One story, among many that could be told: in 1984, I visited a house he and his wife were renting, far out of his usual urban haunts in the woods beyond suburbia. He said, “You like Dylan, right?” I demurred, saying I’d quit listening so much to Bob since he went all Jesus-freaky. G, excitedly: “You gotta listen to this album. Guy from Dire Straits on guitar. You gotta listen to Infidels.” Sitting me down and beginning to roll joints, he made me listen until I was almost unable to find my way back into the city. (A great, and mostly unrepeatable album. We speculated on who Dylan was talking about in “Man of Peace.” I can’t think of many people with whom I could have had that conversation.)
He worked for years and years, toward the end, at our local university’s computer department, night shift (as I myself worked nights and often wound up meeting him at crazy hours to do a deal, have a beer, discuss war and finance), but they let him go just one year before he would have earned retirement pay. Never one to just say the hell with it, he sought out any kind of work he could find at the university – to fill up that gap of time, even with a great drop in pay, it would be so worth it – and the job with the special monkeys, feeding them and cleaning their stalls, became his way out.
“They’re pretty smart,” he would say, and then sheepishly admit that one Capuchin mother had torn through his protective glove. “I wear two pairs of gloves now.”
If he felt resentment at his employer – well, he had to. “They fire you and then your only option is to work with primate excrement for one year, like something in a fairy tale that scientists tell their kids each night or something – ”
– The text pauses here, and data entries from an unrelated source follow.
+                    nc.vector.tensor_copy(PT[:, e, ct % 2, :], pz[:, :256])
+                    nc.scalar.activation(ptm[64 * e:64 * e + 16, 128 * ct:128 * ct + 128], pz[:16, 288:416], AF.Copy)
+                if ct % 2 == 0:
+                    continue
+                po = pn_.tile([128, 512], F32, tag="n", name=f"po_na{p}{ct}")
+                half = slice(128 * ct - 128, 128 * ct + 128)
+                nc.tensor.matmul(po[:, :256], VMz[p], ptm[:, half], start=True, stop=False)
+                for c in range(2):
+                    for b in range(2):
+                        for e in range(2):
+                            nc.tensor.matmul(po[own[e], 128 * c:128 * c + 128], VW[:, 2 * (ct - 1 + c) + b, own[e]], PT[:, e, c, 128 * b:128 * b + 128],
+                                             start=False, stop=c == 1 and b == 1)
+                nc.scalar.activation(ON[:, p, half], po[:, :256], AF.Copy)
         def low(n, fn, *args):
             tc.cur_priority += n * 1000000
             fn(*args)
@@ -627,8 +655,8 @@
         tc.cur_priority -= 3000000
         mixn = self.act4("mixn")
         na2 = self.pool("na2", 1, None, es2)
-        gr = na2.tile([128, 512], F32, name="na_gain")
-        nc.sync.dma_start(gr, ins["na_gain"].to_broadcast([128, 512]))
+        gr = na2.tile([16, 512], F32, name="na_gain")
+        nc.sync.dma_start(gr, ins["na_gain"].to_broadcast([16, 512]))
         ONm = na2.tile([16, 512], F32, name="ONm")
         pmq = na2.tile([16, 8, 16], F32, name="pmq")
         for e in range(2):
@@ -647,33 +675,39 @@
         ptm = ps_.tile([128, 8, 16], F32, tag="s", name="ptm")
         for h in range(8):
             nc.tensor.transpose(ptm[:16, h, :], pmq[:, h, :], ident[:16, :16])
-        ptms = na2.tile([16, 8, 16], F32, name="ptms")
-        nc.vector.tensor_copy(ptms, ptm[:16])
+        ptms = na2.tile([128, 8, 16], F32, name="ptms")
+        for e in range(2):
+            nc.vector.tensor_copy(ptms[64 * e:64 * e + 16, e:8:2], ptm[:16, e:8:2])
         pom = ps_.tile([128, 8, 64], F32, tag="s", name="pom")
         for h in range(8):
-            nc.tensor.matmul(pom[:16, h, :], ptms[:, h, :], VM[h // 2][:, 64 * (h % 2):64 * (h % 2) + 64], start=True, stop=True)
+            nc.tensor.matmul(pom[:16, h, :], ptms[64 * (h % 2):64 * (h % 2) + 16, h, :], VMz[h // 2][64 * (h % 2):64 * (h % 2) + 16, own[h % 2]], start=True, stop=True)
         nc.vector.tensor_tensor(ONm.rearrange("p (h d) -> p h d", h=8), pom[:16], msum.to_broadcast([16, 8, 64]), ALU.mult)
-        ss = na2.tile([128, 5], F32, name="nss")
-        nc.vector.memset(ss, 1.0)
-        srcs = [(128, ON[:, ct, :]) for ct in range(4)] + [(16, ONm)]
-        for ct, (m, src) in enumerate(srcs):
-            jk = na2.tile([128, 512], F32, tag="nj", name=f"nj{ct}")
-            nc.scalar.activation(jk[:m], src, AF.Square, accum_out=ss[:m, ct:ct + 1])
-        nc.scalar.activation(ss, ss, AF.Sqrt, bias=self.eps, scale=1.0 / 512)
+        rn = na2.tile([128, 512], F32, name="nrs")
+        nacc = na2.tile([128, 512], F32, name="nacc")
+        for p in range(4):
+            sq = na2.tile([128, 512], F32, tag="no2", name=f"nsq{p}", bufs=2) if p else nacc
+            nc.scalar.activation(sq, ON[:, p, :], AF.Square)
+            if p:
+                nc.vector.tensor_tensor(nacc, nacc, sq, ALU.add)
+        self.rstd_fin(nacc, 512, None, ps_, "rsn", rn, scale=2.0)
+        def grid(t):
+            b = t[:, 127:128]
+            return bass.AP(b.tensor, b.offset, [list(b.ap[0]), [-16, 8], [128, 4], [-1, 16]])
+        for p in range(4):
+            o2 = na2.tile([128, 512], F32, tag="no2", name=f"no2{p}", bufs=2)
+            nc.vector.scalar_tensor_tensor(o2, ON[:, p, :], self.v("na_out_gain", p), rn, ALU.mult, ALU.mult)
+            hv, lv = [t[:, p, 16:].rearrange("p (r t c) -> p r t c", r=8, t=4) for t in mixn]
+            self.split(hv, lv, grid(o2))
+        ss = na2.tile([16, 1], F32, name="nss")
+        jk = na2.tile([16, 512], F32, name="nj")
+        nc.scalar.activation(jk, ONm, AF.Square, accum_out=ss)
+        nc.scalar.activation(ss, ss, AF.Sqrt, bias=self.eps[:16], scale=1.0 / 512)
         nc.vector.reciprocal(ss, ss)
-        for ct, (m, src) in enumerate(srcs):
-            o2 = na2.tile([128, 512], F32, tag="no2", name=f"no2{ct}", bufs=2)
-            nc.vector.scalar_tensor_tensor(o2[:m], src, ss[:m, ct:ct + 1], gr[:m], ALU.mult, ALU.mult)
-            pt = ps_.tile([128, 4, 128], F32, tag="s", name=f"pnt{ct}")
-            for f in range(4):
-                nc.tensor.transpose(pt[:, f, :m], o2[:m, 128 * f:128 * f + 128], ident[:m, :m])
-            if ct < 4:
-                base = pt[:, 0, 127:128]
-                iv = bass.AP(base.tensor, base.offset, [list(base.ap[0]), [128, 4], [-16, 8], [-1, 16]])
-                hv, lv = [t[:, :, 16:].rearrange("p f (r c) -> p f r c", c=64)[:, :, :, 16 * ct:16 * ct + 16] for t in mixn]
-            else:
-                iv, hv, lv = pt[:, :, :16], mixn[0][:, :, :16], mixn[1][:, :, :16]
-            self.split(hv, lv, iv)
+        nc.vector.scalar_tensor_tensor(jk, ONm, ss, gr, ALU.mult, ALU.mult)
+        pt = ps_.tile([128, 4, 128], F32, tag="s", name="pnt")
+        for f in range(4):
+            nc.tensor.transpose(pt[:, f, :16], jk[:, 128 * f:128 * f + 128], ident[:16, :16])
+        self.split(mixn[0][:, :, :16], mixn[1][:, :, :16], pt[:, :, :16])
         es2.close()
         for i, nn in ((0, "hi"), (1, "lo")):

Besides that, the monkeys were dangerous. “They told us that one of the preconditions of working there was this, that if certain of the monkeys bit us or scratched us, we might have to spend some time in quarantine.”
I was astounded. “So you could be bitten by one of your monkeys, get quarantined and be living in an undisclosed fucking location somewhere for weeks while they.”
G nodded, a thin half-smile on his face, and smoked his Kool.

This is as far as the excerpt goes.